NumbaOptimizer and CUDAOptimizer require just-in-time compilation the first time they are invoked; this can throw off benchmarks. These classes provide a precompile static method that solves a small problem instance to trigger precompilation.

Pandas API

Histoptimizer also provides a function histoptimize that takes a Pandas Dataframe and a number of buckets, and adds columns to the Dataframe that assign an optimal bucket number to each item for given number of buckets.

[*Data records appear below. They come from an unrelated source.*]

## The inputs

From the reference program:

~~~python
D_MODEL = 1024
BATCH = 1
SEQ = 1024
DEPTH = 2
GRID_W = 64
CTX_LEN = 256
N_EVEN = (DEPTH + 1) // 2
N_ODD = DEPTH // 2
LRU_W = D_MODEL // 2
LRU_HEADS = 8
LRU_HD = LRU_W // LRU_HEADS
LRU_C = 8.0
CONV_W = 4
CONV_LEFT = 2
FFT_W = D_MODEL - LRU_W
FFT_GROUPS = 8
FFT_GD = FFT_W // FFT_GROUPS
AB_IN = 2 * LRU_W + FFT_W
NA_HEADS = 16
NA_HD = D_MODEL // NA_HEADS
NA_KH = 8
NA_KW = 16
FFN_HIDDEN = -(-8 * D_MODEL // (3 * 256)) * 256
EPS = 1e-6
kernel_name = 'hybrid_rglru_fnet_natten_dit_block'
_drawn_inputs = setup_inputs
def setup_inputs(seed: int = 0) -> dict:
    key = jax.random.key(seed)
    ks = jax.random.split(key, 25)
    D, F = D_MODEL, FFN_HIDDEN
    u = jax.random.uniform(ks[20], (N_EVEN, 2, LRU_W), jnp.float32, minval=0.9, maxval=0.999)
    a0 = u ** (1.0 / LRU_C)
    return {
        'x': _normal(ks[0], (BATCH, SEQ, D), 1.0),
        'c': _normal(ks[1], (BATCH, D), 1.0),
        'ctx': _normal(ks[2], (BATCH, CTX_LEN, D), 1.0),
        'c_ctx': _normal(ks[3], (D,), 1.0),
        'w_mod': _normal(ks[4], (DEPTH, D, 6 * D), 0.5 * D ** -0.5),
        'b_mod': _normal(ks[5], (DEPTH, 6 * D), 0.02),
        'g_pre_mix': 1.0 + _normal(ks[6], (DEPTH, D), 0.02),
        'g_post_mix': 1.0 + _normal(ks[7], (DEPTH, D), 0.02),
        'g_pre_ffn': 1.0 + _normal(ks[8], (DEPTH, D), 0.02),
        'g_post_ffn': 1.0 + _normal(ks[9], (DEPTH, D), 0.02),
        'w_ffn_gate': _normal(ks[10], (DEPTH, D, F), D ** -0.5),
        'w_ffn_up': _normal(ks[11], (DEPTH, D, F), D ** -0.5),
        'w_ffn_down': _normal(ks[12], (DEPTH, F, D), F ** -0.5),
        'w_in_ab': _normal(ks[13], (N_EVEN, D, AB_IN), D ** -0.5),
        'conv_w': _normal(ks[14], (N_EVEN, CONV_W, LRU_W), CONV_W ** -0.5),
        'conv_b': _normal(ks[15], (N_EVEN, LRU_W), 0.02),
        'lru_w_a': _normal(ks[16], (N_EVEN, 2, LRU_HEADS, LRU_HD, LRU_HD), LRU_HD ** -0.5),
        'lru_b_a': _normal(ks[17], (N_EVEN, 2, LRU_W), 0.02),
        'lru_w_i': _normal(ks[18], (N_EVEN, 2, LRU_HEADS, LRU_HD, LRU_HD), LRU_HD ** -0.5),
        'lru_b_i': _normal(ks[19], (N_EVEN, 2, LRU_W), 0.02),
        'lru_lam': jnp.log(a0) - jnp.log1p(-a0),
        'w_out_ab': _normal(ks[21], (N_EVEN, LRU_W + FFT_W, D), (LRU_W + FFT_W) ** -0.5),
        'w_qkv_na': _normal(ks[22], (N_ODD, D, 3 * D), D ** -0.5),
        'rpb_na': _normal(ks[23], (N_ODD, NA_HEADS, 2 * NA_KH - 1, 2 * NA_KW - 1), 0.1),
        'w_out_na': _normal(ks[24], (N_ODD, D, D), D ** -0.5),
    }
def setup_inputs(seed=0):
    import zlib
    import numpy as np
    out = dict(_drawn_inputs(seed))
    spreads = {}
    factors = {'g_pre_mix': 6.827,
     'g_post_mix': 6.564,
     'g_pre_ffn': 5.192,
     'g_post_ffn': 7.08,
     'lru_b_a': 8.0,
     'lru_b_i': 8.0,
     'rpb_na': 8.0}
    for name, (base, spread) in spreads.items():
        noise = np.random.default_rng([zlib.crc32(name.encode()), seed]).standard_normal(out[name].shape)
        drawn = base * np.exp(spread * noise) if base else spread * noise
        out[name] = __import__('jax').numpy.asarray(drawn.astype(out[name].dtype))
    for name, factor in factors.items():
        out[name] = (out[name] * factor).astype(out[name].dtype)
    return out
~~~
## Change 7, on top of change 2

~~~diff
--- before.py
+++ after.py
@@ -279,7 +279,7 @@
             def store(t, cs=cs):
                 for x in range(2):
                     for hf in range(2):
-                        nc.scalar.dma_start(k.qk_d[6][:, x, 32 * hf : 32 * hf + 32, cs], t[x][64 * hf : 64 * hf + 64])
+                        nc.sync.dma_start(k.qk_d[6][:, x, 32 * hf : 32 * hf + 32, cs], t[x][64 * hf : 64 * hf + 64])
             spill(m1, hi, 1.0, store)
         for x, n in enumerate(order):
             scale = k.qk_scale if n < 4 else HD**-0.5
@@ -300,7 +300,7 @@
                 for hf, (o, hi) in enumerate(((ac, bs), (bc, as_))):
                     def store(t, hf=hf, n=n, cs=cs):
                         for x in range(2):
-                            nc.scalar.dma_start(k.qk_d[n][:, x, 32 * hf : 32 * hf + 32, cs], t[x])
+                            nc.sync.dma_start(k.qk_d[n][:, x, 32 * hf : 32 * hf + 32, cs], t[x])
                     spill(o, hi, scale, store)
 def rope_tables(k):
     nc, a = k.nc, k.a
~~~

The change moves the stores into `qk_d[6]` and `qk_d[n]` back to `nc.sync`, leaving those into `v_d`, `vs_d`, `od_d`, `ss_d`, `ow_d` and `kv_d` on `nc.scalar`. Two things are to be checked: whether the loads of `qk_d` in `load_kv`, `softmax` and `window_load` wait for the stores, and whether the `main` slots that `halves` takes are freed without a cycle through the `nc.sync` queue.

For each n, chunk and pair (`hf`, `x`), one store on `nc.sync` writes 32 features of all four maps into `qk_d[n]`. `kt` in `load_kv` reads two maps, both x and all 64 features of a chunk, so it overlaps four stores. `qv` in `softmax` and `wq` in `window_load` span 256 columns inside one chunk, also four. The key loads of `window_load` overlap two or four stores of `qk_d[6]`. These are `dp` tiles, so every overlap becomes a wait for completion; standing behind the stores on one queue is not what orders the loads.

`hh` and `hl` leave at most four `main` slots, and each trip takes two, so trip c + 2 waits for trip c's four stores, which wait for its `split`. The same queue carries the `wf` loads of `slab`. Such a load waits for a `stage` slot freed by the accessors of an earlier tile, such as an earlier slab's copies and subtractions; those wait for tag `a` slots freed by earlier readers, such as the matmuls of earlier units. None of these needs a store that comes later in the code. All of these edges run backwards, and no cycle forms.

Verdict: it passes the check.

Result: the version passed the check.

For example, consider the following Dataframe, books:

[4]:
from histoptimizer import histoptimize
import pandas as pd

books = pd.read_csv('books.csv', header=0)
books
[4]:
Title Pages
0 The Algorithm Design Manual 748
1 Software Engineering at Google 599
2 Site Reliability Engineering 550
3 Hands-on Machine Learning 850
4 Clean Code 464
5 Code Complete 960
6 Web Operations 338
7 Consciousness Explained 528
8 I am a Strange Loop 432
9 The Information 544
10 The Fractal Geometry of Nature 500
11 Consider Phlebas 544
12 I Heart Logs 60
13 Kraken 528
14 Noise 464
15 Snow Crash 440

We can find the optimal division (based on page sum) of books into 3 buckets in this way:

[5]:
divisions, column_names = histoptimize(books, "Pages", [3], "assistant_", Histoptimizer)
print(divisions.to_markdown())
|    | Title                          |   Pages |   assistant_3 |
|---:|:-------------------------------|--------:|--------------:|
|  0 | The Algorithm Design Manual    |     748 |             1 |
|  1 | Software Engineering at Google |     599 |             1 |
|  2 | Site Reliability Engineering   |     550 |             1 |
|  3 | Hands-on Machine Learning      |     850 |             1 |
|  4 | Clean Code                     |     464 |             2 |
|  5 | Code Complete                  |     960 |             2 |
|  6 | Web Operations                 |     338 |             2 |
|  7 | Consciousness Explained        |     528 |             2 |
|  8 | I am a Strange Loop            |     432 |             2 |
|  9 | The Information                |     544 |             3 |
| 10 | The Fractal Geometry of Nature |     500 |             3 |
| 11 | Consider Phlebas               |     544 |             3 |
| 12 | I Heart Logs                   |      60 |             3 |
| 13 | Kraken                         |     528 |             3 |
| 14 | Noise                          |     464 |             3 |
| 15 | Snow Crash                     |     440 |             3 |

If we wish, we can obtain the optimal division into 5 buckets in a single call:

[6]:
divisions, column_names = histoptimize(books, "Pages", [3, 5], "assistant_", Histoptimizer)
divisions
[6]:
Title Pages assistant_3 assistant_5
0 The Algorithm Design Manual 748 1 1
1 Software Engineering at Google 599 1 1
2 Site Reliability Engineering 550 1 2
3 Hands-on Machine Learning 850 1 2
4 Clean Code 464 2 2
5 Code Complete 960 2 3
6 Web Operations 338 2 3
7 Consciousness Explained 528 2 3
8 I am a Strange Loop 432 2 4
9 The Information 544 3 4
10 The Fractal Geometry of Nature 500 3 4
11 Consider Phlebas 544 3 4
12 I Heart Logs 60 3 5
13 Kraken 528 3 5
14 Noise 464 3 5
15 Snow Crash 440 3 5